In the race to cure cancer, researchers look for roadblocks that could stop cancer in its tracks, preventing it from spreading to other parts of the body. Scientists from Wisonsin may have found that blockade – an enzyme critical to the ability of cells to metastasize, a biological phenomenon by which cells migrate.From the University of Wisconsin at Madison:Researchers identify key to cancer cell mobility
In the race to cure cancer, researchers look for roadblocks that could stop cancer in its tracks, preventing it from spreading to other parts of the body. Scientists from UW-Madison may have found that blockade – an enzyme critical to the ability of cells to metastasize, a biological phenomenon by which cells migrate. The findings are published in the Nov. 7 issue of the journal Nature.
“The real, life-threatening problem with most cancers is that they migrate away from the initial site,” says Richard Anderson, a UW-Madison pharmacology professor and senior author of the paper. “If we could regulate a cell’s ability to move in a selective way, we may be able to block cancer metastasis.”
Researchers have identified several important factors involved in cell migration, but they continue to search for the mechanisms that regulate these key factors. Anderson and his group have found that the enzyme, noted scientifically as PIPKIγ661, appears to underpin cells’ ability to move from organ to organ.
Cells can migrate through the body because they have small clusters of proteins called focal adhesions. When these clusters, located on the cell surface, respond to signals from molecules on other cells, they bind to those molecules. Once attached, the focal adhesions can pull the cell forward. Like wheels on a skateboard, these adhesions then give cells the ability to move around the body. The key to blocking this movement, says Anderson, is inhibiting the assembly of focal adhesions. But, as he adds, these protein clusters result from the activity of several key factors, which receive their signals from a number of sources – proteins inside the cell or molecules outside it. To block focal adhesion assembly, one would have to block this other activity.
The key to doing that appears to be the enzyme, PIPKIγ661, identified by Anderson and his colleagues, Kun Ling and Renee Doughman.
“What we’ve identified is an enzyme that regulates the assembly of focal adhesions,” says Anderson. “Researchers have been looking for this enzyme for years.”
PIPKIγ661 interacts directly with two key proteins (FAK and talin) involved in focal adhesion assembly.
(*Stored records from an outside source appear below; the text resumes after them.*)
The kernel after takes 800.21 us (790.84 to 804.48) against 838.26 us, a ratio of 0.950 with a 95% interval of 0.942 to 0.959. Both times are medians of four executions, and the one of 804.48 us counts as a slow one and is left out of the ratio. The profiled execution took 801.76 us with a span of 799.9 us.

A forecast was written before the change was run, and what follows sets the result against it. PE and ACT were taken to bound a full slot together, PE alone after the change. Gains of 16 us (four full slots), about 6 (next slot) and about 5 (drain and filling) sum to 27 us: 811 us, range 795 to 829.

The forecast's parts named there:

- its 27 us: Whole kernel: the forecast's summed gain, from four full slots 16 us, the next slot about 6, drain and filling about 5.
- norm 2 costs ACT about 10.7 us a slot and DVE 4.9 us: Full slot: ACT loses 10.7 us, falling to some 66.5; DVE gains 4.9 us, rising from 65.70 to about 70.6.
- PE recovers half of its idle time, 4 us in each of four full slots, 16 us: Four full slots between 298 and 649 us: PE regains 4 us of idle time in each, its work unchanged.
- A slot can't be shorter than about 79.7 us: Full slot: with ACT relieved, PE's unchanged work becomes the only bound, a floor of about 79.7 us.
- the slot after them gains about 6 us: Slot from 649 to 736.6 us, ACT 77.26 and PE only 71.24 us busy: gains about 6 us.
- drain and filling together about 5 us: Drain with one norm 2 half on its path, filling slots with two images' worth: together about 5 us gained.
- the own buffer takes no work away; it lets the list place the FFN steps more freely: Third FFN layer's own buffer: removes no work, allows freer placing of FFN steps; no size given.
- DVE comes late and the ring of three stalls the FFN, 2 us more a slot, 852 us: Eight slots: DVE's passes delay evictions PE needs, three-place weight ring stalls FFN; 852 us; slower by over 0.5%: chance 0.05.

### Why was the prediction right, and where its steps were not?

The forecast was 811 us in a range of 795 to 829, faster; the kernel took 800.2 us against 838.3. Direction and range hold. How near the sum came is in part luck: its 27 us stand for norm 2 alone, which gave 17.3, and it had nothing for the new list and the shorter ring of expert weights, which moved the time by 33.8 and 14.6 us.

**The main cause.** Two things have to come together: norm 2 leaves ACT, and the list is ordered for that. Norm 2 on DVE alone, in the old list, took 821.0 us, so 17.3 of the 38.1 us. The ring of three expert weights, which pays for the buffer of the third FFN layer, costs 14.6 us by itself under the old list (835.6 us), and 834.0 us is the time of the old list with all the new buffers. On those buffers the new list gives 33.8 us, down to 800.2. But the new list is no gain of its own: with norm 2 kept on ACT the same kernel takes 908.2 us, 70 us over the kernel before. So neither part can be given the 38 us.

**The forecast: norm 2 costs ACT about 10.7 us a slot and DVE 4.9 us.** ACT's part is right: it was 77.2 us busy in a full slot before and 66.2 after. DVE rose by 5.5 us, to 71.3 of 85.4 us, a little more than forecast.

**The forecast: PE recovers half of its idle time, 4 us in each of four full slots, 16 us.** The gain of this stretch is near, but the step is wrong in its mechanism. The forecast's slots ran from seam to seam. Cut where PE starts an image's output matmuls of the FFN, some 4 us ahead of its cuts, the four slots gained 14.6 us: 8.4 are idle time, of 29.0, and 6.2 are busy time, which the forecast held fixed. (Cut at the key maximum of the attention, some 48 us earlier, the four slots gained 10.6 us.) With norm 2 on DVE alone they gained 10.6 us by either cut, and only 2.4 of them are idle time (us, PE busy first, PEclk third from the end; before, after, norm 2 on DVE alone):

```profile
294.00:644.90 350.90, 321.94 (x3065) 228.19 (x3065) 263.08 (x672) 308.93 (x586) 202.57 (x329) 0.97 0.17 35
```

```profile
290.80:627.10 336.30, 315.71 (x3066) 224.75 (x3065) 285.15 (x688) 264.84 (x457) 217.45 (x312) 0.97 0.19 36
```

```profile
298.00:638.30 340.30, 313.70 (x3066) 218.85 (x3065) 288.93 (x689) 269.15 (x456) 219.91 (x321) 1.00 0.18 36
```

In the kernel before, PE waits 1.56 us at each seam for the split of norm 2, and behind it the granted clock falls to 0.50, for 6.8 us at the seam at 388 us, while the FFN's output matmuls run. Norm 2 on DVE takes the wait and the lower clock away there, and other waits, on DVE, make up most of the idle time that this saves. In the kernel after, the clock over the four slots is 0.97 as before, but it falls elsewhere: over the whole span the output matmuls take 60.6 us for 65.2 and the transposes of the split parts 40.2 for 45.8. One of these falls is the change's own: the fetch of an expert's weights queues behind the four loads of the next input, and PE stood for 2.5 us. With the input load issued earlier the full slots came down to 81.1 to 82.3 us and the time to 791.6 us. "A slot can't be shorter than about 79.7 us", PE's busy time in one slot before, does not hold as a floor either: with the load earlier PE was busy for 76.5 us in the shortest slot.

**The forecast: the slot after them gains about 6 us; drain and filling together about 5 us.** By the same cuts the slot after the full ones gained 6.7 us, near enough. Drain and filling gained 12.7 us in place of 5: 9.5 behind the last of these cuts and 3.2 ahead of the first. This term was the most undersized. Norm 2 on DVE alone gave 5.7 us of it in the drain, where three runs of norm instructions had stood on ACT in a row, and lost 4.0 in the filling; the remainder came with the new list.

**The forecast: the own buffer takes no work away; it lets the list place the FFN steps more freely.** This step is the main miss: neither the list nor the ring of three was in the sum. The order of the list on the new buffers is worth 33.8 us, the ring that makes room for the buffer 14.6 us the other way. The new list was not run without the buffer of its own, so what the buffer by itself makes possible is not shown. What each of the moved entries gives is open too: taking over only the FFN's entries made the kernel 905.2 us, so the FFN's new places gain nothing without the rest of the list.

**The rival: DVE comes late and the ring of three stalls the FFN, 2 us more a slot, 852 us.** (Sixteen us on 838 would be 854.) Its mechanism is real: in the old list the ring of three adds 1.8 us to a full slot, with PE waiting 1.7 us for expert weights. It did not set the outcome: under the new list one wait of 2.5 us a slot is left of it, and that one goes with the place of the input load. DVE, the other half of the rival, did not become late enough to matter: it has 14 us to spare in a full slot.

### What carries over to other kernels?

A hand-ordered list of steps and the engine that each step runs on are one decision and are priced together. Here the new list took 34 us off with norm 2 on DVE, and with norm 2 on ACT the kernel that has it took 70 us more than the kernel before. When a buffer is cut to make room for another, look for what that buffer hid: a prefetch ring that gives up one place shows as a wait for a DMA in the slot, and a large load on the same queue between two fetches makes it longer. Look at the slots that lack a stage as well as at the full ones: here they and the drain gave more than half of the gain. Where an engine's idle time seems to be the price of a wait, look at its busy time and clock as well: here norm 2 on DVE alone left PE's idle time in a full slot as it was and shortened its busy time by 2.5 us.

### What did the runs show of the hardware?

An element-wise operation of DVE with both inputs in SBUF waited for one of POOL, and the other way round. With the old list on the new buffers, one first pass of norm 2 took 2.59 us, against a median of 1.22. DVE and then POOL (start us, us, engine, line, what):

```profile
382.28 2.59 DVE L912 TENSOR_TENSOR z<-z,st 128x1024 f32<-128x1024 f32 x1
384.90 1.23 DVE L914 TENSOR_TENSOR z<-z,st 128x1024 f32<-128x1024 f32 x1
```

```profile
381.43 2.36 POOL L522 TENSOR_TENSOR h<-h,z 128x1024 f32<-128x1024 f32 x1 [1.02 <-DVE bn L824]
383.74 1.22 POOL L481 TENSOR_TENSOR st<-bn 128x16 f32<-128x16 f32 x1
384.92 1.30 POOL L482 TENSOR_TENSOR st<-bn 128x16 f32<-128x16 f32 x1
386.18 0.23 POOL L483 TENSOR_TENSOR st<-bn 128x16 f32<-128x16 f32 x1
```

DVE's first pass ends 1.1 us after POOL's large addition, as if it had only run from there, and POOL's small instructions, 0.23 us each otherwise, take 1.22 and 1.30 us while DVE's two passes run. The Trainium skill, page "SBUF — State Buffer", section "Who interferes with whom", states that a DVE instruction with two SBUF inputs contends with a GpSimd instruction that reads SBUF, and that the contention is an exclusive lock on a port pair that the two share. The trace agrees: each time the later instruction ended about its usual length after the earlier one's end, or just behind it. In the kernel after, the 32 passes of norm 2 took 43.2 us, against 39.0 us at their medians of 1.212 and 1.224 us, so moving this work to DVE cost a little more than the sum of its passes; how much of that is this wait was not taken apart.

At the same time, PIPKIγ661 also generates an important second messenger (P14,5P2) that Anderson says both regulates a number of important proteins inside the cell and stimulates their ability to form focal adhesions.
Because of this enzyme’s central role in regulating the factors involved in the assembly of focal adhesions, the researchers say it provides a promising target for developing drugs to prevent cancer cells from metastasizing.
“PIPKIγ661 is like one of those circular (traffic) intersections in Italy and England,” says Anderson. “There are all sorts of signals feeding in and out of it, and the traffic never stops.” Changing the design of the intersection, he says, could change the flow of those signals.
By blocking the activity of PIPKIγ661 – the intersection of focal adhesion assembly – cancer cells could become immobile, thereby unable to migrate to other parts of the body.
“Exactly how cancer cells metastasize has been poorly understood,” says Anderson. “This discovery is a real breakthrough that could really have an impact.”